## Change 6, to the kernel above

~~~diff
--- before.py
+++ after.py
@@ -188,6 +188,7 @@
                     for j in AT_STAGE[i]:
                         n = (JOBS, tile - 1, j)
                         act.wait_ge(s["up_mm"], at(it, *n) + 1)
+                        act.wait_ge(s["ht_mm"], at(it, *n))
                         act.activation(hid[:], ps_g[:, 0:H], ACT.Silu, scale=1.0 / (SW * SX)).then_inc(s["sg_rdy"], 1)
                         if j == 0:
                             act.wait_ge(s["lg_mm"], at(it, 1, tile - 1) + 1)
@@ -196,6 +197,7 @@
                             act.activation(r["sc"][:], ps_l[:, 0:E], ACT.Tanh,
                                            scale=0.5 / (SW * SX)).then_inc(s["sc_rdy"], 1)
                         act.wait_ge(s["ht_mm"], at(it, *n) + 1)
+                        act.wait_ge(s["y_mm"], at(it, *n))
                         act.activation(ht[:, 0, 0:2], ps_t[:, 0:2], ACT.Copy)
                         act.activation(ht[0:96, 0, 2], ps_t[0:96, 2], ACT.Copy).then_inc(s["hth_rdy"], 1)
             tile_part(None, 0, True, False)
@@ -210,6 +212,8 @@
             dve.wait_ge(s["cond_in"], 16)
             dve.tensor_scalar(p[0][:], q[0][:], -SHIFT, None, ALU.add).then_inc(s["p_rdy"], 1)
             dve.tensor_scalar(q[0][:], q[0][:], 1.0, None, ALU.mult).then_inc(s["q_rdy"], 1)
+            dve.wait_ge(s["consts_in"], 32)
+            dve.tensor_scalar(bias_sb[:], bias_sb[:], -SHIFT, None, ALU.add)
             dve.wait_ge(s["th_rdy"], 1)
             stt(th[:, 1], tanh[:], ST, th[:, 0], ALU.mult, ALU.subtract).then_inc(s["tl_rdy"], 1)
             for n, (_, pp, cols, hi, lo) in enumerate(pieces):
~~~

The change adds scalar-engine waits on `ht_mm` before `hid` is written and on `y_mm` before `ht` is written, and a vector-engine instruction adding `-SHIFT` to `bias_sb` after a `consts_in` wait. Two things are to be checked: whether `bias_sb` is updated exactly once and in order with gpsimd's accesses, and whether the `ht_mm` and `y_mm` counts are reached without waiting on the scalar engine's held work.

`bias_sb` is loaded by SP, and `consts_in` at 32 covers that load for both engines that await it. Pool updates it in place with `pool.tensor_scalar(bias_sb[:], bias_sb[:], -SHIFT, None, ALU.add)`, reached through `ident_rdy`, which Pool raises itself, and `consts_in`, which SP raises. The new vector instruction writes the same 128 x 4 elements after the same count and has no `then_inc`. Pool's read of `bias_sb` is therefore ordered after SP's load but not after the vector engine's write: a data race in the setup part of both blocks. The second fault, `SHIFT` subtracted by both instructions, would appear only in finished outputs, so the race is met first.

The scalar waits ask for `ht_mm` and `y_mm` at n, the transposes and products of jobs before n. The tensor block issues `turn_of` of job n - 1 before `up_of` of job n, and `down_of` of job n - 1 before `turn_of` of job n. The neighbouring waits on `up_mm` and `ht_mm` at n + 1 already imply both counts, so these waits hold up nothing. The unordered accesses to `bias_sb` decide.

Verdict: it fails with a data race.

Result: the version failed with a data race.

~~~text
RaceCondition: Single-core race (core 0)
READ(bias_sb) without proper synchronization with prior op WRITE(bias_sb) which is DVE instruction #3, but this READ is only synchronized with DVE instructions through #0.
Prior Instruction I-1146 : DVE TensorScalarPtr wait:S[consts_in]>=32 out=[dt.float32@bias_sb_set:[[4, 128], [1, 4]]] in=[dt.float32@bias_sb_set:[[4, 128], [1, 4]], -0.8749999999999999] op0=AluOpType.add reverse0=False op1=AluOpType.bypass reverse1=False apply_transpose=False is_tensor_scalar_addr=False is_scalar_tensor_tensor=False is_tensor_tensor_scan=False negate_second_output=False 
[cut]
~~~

====

:: Exercise instructions ::
Each record above has to be set down again, word for word.

:: Exercise result ::
## Change 6, to the kernel above

~~~diff
--- before.py
+++ after.py
@@ -188,6 +188,7 @@
                     for j in AT_STAGE[i]:
                         n = (JOBS, tile - 1, j)
                         act.wait_ge(s["up_mm"], at(it, *n) + 1)
+                        act.wait_ge(s["ht_mm"], at(it, *n))
                         act.activation(hid[:], ps_g[:, 0:H], ACT.Silu, scale=1.0 / (SW * SX)).then_inc(s["sg_rdy"], 1)
                         if j == 0:
                             act.wait_ge(s["lg_mm"], at(it, 1, tile - 1) + 1)
@@ -196,6 +197,7 @@
                             act.activation(r["sc"][:], ps_l[:, 0:E], ACT.Tanh,
                                            scale=0.5 / (SW * SX)).then_inc(s["sc_rdy"], 1)
                         act.wait_ge(s["ht_mm"], at(it, *n) + 1)
+                        act.wait_ge(s["y_mm"], at(it, *n))
                         act.activation(ht[:, 0, 0:2], ps_t[:, 0:2], ACT.Copy)
                         act.activation(ht[0:96, 0, 2], ps_t[0:96, 2], ACT.Copy).then_inc(s["hth_rdy"], 1)
             tile_part(None, 0, True, False)
@@ -210,6 +212,8 @@
             dve.wait_ge(s["cond_in"], 16)
             dve.tensor_scalar(p[0][:], q[0][:], -SHIFT, None, ALU.add).then_inc(s["p_rdy"], 1)
             dve.tensor_scalar(q[0][:], q[0][:], 1.0, None, ALU.mult).then_inc(s["q_rdy"], 1)
+            dve.wait_ge(s["consts_in"], 32)
+            dve.tensor_scalar(bias_sb[:], bias_sb[:], -SHIFT, None, ALU.add)
             dve.wait_ge(s["th_rdy"], 1)
             stt(th[:, 1], tanh[:], ST, th[:, 0], ALU.mult, ALU.subtract).then_inc(s["tl_rdy"], 1)
             for n, (_, pp, cols, hi, lo) in enumerate(pieces):
~~~

The change adds scalar-engine waits on `ht_mm` before `hid` is written and on `y_mm` before `ht` is written, and a vector-engine instruction adding `-SHIFT` to `bias_sb` after a `consts_in` wait. Two things are to be checked: whether `bias_sb` is updated exactly once and in order with gpsimd's accesses, and whether the `ht_mm` and `y_mm` counts are reached without waiting on the scalar engine's held work.

`bias_sb` is loaded by SP, and `consts_in` at 32 covers that load for both engines that await it. Pool updates it in place with `pool.tensor_scalar(bias_sb[:], bias_sb[:], -SHIFT, None, ALU.add)`, reached through `ident_rdy`, which Pool raises itself, and `consts_in`, which SP raises. The new vector instruction writes the same 128 x 4 elements after the same count and has no `then_inc`. Pool's read of `bias_sb` is therefore ordered after SP's load but not after the vector engine's write: a data race in the setup part of both blocks. The second fault, `SHIFT` subtracted by both instructions, would appear only in finished outputs, so the race is met first.

The scalar waits ask for `ht_mm` and `y_mm` at n, the transposes and products of jobs before n. The tensor block issues `turn_of` of job n - 1 before `up_of` of job n, and `down_of` of job n - 1 before `turn_of` of job n. The neighbouring waits on `up_mm` and `ht_mm` at n + 1 already imply both counts, so these waits hold up nothing. The unordered accesses to `bias_sb` decide.

Verdict: it fails with a data race.

Result: the version failed with a data race.

~~~text
RaceCondition: Single-core race (core 0)
READ(bias_sb) without proper synchronization with prior op WRITE(bias_sb) which is DVE instruction #3, but this READ is only synchronized with DVE instructions through #0.
Prior Instruction I-1146 : DVE TensorScalarPtr wait:S[consts_in]>=32 out=[dt.float32@bias_sb_set:[[4, 128], [1, 4]]] in=[dt.float32@bias_sb_set:[[4, 128], [1, 4]], -0.8749999999999999] op0=AluOpType.add reverse0=False op1=AluOpType.bypass reverse1=False apply_transpose=False is_tensor_scalar_addr=False is_scalar_tensor_tensor=False is_tensor_tensor_scan=False negate_second_output=False 
[cut]
~~~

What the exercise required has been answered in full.